Required action →
Word for word, retype the first line of the records and every following line through the one containing "1 + 2 * half)".

Data to examine →
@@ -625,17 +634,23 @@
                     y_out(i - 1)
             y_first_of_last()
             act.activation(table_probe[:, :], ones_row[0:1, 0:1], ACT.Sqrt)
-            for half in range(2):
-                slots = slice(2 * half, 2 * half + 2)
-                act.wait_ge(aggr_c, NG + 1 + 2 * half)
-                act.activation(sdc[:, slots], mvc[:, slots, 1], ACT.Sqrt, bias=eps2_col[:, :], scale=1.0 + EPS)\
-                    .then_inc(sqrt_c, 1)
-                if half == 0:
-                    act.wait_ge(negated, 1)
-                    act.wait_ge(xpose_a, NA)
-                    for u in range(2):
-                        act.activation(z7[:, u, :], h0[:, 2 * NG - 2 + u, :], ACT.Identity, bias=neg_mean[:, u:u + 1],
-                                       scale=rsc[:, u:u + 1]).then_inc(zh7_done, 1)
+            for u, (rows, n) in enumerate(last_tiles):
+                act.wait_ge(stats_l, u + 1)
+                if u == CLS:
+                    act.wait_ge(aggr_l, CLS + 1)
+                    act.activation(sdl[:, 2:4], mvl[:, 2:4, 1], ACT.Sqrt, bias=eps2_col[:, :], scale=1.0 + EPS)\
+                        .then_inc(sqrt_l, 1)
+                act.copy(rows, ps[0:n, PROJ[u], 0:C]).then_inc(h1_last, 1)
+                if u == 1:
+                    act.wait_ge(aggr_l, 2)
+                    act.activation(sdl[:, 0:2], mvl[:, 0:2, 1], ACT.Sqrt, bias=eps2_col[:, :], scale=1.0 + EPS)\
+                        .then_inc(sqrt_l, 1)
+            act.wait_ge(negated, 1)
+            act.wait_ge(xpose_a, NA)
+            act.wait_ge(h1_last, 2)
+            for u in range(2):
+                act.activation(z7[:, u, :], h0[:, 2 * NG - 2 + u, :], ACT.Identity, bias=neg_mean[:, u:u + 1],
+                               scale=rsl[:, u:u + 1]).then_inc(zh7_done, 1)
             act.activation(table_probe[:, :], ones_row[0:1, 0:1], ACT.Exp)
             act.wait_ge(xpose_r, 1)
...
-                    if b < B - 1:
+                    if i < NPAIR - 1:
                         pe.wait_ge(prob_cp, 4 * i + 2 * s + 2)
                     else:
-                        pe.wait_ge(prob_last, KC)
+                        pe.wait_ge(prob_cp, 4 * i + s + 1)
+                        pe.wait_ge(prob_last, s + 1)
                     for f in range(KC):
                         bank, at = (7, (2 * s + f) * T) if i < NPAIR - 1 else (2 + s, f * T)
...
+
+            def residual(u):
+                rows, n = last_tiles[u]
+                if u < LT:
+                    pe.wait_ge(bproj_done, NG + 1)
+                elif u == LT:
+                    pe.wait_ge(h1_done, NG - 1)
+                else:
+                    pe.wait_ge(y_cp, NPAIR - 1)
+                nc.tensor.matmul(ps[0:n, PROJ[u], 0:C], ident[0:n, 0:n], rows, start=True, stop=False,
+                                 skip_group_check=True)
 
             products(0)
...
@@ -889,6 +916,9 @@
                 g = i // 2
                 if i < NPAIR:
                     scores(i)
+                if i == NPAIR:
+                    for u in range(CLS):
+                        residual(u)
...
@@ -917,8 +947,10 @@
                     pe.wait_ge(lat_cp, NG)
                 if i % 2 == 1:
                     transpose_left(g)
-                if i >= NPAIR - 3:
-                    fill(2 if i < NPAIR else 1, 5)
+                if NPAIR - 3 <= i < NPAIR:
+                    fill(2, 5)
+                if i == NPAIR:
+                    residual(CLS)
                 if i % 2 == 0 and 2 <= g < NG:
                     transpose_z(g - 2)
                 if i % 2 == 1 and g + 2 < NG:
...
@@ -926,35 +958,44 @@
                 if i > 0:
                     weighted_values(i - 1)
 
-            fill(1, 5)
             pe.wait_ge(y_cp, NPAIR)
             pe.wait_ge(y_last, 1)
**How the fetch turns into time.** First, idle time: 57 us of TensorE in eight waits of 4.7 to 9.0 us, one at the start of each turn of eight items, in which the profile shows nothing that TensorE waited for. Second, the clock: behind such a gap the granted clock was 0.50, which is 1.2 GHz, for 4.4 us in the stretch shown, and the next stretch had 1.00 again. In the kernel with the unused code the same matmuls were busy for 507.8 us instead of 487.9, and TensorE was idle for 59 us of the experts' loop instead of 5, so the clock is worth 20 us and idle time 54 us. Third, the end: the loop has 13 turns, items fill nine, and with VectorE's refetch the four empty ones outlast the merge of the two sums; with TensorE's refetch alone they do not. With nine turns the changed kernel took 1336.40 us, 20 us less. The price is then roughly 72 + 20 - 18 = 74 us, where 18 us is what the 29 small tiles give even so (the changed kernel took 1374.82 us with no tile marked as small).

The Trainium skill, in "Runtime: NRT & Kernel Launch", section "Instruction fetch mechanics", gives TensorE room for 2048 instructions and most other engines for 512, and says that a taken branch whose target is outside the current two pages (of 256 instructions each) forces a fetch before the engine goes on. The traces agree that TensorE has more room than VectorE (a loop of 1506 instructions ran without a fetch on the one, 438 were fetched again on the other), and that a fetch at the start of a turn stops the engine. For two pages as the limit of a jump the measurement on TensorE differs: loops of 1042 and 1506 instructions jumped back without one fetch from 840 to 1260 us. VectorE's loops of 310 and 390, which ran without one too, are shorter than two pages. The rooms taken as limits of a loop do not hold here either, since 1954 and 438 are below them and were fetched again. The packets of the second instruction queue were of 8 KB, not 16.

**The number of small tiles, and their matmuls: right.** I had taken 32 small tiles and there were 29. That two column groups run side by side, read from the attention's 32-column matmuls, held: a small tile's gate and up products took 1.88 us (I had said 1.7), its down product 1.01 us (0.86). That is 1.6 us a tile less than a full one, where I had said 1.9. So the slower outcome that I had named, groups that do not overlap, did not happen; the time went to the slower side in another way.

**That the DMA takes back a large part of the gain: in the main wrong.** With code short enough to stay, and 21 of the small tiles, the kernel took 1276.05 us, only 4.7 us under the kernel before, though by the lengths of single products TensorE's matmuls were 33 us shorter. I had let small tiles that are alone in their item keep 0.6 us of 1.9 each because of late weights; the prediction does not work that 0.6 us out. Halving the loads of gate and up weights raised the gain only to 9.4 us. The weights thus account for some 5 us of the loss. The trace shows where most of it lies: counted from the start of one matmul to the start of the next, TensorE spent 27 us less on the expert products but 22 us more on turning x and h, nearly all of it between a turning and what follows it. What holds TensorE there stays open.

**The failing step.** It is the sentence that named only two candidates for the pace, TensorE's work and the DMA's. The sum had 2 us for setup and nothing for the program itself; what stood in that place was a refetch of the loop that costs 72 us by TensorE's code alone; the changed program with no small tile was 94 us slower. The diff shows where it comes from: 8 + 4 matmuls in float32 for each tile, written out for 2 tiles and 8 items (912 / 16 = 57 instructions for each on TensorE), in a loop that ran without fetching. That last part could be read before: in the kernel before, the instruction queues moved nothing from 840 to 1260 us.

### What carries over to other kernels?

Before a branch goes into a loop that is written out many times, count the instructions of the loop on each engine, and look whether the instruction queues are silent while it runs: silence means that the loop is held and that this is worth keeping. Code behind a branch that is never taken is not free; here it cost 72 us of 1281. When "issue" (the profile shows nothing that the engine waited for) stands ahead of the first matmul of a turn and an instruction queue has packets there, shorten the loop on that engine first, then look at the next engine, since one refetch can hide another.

Response →
@@ -625,17 +634,23 @@
                     y_out(i - 1)
             y_first_of_last()
             act.activation(table_probe[:, :], ones_row[0:1, 0:1], ACT.Sqrt)
-            for half in range(2):
-                slots = slice(2 * half, 2 * half + 2)
-                act.wait_ge(aggr_c, NG + 1 + 2 * half)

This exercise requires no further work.